REPUBLIKA.CO.ID, BOGOR -- Kesultanan Cirebon pada saat dipimpin Syekh Syarif Hidayatullah sedang berkembang pesat. Sosok yang juga dikenal sebagai Sunan Gunung Jati itu dinilai berhasil meneguhkan kejayaan Islam di Cirebon sekitar periode 1479-1568.
Pada masa itu, kemajuan terasa merata pada bidang politik, keagamaan dan perniagaan. Hal itu disampaikan peneliti Manuskrip Cirebon, Mahrus, kepada Republika.co.id.
Dia menyampaikan beberapa hasil penelitiannya atas teks-teks dari abad silam. Menurut dia, pelabuhan Cirebon diduga didirikan seiring dengan terbentuknya Cirebon sekitar tahun 1371.
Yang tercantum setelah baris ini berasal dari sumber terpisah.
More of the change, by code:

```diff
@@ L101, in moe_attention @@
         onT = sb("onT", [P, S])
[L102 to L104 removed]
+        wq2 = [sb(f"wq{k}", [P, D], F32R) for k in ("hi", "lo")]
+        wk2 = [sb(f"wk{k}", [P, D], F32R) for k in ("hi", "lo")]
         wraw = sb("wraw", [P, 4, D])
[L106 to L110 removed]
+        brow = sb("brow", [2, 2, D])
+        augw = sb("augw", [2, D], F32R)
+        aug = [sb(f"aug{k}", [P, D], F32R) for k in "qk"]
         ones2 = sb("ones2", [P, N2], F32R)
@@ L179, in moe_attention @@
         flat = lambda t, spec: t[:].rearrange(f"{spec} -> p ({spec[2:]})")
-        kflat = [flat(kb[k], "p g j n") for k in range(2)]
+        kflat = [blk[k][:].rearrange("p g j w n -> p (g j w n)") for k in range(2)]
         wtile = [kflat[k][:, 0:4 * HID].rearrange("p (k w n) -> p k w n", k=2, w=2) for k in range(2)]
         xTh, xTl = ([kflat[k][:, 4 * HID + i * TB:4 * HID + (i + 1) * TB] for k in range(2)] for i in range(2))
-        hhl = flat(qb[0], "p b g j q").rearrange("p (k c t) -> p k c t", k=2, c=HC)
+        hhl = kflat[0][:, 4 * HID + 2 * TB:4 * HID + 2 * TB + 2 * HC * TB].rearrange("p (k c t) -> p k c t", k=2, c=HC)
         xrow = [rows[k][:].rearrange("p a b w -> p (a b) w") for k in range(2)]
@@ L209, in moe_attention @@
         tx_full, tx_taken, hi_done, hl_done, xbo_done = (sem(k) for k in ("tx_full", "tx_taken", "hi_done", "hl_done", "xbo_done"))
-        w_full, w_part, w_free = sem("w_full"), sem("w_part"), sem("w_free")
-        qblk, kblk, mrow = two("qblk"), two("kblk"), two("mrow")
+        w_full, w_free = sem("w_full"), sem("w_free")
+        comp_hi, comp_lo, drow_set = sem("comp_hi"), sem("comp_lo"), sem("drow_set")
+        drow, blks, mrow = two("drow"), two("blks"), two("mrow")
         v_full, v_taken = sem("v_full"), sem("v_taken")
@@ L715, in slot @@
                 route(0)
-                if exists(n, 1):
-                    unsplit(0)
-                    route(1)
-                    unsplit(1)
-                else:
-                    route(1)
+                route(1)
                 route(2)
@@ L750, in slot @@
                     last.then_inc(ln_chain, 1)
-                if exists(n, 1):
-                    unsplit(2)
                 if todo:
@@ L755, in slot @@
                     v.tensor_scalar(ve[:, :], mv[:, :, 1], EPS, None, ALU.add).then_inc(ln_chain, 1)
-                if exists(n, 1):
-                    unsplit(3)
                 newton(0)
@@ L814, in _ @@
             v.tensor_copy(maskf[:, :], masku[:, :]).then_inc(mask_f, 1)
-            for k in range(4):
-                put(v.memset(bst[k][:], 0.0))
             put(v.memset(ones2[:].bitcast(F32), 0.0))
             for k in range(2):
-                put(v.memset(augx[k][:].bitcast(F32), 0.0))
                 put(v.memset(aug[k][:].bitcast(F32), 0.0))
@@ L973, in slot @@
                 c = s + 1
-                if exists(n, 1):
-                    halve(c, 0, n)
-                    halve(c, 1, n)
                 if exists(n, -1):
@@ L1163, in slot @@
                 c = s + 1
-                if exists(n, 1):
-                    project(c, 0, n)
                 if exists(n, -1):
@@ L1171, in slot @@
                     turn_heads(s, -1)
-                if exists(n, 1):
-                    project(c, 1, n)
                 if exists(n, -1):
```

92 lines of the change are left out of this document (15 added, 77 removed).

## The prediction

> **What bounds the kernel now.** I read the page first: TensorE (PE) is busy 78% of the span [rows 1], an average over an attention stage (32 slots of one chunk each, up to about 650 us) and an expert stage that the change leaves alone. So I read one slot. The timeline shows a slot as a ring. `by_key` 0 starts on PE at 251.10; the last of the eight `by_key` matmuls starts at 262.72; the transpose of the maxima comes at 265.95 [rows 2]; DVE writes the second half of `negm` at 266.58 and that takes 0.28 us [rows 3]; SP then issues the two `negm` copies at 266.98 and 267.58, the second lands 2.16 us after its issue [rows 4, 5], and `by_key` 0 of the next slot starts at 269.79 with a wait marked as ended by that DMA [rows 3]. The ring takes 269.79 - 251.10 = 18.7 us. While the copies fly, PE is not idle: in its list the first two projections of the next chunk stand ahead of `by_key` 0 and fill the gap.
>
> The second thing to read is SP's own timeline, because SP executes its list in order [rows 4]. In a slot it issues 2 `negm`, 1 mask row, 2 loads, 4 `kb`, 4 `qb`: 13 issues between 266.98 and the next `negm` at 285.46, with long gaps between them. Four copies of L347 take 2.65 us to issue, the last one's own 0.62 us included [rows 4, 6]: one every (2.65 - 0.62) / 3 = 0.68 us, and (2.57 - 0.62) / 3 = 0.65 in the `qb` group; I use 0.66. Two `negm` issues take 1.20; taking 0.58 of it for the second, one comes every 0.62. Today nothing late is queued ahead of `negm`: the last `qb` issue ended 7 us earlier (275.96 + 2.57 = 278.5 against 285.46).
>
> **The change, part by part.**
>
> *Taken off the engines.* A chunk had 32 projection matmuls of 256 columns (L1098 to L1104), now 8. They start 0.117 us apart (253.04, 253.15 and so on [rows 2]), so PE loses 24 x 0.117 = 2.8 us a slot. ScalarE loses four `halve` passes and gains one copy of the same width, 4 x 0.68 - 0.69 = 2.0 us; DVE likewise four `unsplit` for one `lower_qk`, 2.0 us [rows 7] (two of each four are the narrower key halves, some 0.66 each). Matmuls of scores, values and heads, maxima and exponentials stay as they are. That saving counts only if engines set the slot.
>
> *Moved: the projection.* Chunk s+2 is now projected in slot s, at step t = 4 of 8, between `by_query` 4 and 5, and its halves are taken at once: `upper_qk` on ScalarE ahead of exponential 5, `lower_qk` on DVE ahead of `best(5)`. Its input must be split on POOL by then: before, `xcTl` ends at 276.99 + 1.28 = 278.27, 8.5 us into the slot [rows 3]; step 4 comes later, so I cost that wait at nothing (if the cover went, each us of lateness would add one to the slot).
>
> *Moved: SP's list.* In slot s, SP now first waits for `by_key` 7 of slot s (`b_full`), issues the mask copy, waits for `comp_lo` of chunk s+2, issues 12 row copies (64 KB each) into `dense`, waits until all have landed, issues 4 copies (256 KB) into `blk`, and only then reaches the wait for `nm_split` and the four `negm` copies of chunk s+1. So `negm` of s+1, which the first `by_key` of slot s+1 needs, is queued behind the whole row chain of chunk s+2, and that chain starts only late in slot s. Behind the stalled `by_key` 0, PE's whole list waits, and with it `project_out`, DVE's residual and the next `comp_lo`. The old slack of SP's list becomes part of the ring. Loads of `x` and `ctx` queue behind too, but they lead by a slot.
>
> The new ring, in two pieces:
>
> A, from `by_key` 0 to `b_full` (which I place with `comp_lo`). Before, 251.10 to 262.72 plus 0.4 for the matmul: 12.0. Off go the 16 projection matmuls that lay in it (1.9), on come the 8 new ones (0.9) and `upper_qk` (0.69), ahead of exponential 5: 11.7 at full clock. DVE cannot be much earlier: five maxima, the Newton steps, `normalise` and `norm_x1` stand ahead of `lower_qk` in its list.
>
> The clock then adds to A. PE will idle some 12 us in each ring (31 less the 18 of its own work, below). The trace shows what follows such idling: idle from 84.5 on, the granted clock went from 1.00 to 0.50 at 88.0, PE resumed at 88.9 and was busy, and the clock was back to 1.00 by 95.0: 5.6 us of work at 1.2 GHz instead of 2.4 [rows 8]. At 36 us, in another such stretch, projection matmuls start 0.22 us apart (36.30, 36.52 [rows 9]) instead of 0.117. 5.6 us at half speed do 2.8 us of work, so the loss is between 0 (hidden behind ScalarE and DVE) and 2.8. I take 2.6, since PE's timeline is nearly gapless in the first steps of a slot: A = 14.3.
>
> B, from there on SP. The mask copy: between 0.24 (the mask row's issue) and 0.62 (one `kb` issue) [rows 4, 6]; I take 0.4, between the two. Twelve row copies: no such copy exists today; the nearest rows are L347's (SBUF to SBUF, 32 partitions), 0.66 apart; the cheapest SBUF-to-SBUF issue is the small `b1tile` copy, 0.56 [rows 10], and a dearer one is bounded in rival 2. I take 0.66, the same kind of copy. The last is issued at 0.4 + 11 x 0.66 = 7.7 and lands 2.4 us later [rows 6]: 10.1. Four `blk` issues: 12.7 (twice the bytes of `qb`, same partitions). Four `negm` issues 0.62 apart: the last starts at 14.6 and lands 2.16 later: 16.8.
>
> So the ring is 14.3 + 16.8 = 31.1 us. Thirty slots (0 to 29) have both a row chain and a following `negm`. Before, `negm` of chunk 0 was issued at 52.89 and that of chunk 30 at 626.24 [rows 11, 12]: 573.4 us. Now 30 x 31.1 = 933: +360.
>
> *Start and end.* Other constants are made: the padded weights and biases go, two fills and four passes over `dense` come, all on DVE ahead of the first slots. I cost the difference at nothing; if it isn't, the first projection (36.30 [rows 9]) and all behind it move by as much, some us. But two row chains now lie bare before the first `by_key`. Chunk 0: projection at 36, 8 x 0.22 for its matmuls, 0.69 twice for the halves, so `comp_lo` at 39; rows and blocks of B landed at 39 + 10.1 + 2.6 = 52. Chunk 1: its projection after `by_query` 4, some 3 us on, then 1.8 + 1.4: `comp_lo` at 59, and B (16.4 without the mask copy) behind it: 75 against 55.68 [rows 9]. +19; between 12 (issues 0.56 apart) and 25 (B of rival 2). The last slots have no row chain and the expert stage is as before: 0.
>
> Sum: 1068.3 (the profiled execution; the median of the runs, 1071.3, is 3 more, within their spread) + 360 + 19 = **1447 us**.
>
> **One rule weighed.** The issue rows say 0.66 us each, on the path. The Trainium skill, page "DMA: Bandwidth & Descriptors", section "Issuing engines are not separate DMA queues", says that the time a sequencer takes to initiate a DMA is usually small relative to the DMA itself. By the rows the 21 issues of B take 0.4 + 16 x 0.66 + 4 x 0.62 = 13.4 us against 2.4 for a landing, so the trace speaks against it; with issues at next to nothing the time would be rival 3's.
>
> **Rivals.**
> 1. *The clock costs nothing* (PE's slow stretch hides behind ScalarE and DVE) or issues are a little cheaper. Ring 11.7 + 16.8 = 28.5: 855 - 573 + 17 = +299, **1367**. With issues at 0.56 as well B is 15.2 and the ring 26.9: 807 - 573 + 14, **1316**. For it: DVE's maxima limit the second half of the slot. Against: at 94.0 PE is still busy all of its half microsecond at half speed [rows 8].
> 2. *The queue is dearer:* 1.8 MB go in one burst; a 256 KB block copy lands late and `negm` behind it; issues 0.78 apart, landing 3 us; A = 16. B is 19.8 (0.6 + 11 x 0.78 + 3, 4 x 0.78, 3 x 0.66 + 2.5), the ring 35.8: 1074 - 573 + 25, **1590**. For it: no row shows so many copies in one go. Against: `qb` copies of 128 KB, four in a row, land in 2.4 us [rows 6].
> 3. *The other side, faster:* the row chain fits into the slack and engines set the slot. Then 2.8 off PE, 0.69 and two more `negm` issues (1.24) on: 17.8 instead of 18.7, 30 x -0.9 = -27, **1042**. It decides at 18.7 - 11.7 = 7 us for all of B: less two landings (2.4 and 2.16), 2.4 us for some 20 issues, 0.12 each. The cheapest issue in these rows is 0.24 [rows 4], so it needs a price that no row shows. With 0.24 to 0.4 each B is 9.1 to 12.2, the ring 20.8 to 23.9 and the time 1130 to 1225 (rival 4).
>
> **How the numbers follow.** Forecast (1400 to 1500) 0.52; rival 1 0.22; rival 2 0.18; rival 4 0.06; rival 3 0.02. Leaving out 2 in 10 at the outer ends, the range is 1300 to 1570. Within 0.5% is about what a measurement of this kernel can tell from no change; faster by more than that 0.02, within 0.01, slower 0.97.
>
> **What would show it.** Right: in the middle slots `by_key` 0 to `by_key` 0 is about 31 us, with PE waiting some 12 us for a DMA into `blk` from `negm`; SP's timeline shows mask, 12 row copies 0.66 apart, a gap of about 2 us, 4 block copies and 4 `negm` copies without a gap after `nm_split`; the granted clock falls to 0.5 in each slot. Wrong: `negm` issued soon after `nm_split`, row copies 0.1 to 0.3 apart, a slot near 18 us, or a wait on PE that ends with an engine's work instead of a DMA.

Sebagai kota pesisir, Cirebon menjadi pusat perdagangan untuk daerah-daerah sekitarnya pada masa itu. Kota yang kini bagian dari Provinsi Jawa Barat itu juga menjadi pelabuhan terpenting di pantai utara Jawa (Pantura), selain Jakarta dan Semarang.
"Pelabuhan Cirebon merupakan pelabuhan yang memiliki peran strategis dalam hal perdagangan sejak masa Syekh Syarif Hidayatullah masih berkuasa," kata Mahrus saat berbincang-bincang dengan Republika.co.id, Selasa (25/6) malam.
Dia menceritakan, pada masa Syekh Syarif Hidayatullah, Cirebon dikenal juga sebagai Jalur Sutra. Adanya Pelabuhan Muara Jati Cirebon yang berada di lalu lintas utama kawasan tersebut telah menjadi arena perdagangan internasional.
Pelabuhan yang ramai dan perannya sebagai jalur utama transportasi yang menghubungkan wilayah-wilayah lain menyebabkan masyarakat Cirebon tampil dengan keterbukaan. Cirebon menjadi tempat persinggahan bagi setiap budaya, gerakan dan pemikiran yang pernah melintasi wilayah tersebut.
Menurut Mahrus, sikap yang terbuka seperti itu juga terdapat dalam diri Syekh Syarif Hidayatullah selama memimpin di Cirebon. Pusat Kesultanan Cirebon berada di Keraton Pakungwati (sekarang berganti nama menjadi Keraton Kasepuhan).
"Di istana itulah Syekh Syarif Hidayatullah memulai, membangun dan mengembangkan Kesultanan Cirebon sampai dengan pengunduran dirinya," terang Mahrus.
Ia menerangkan, pada masa lalu kapal-kapal asing yang mengangkut barang-barang niaga pernah meramaikan pelabuhan Cirebon.
Pemandangan seperti itu masih dapat ditemui hingga saat ini. Pada sore hari, dapat disaksikan puluhan kapal besar tengah bersandar di dermaga. Namun, perkembangan pelabuhan paling pesat terjadi pada abad ke-19 bersamaan dengan berlangsungnya era kolonialisme.
Mahrus juga menyampaikan, menurut Singgih Tri Sulistiono, penyebaran Islam ke daerah Babadan, Kuningan, Indramayu dan Karawang terjadi dengan damai tanpa kekerasan. Mungkin langkah tersebut bisa ditafsirkan sebagai upaya Cirebon untuk memperkuat posisinya di bidang perdagangan dan pelayaran. Caranya dengan menguasai daerah pedalaman yang menjadi sumber penghasil komoditas perdagangan seperti beras dan kayu. Daerah pedalaman juga menjadi tempat mensuplai barang-barang dari luar.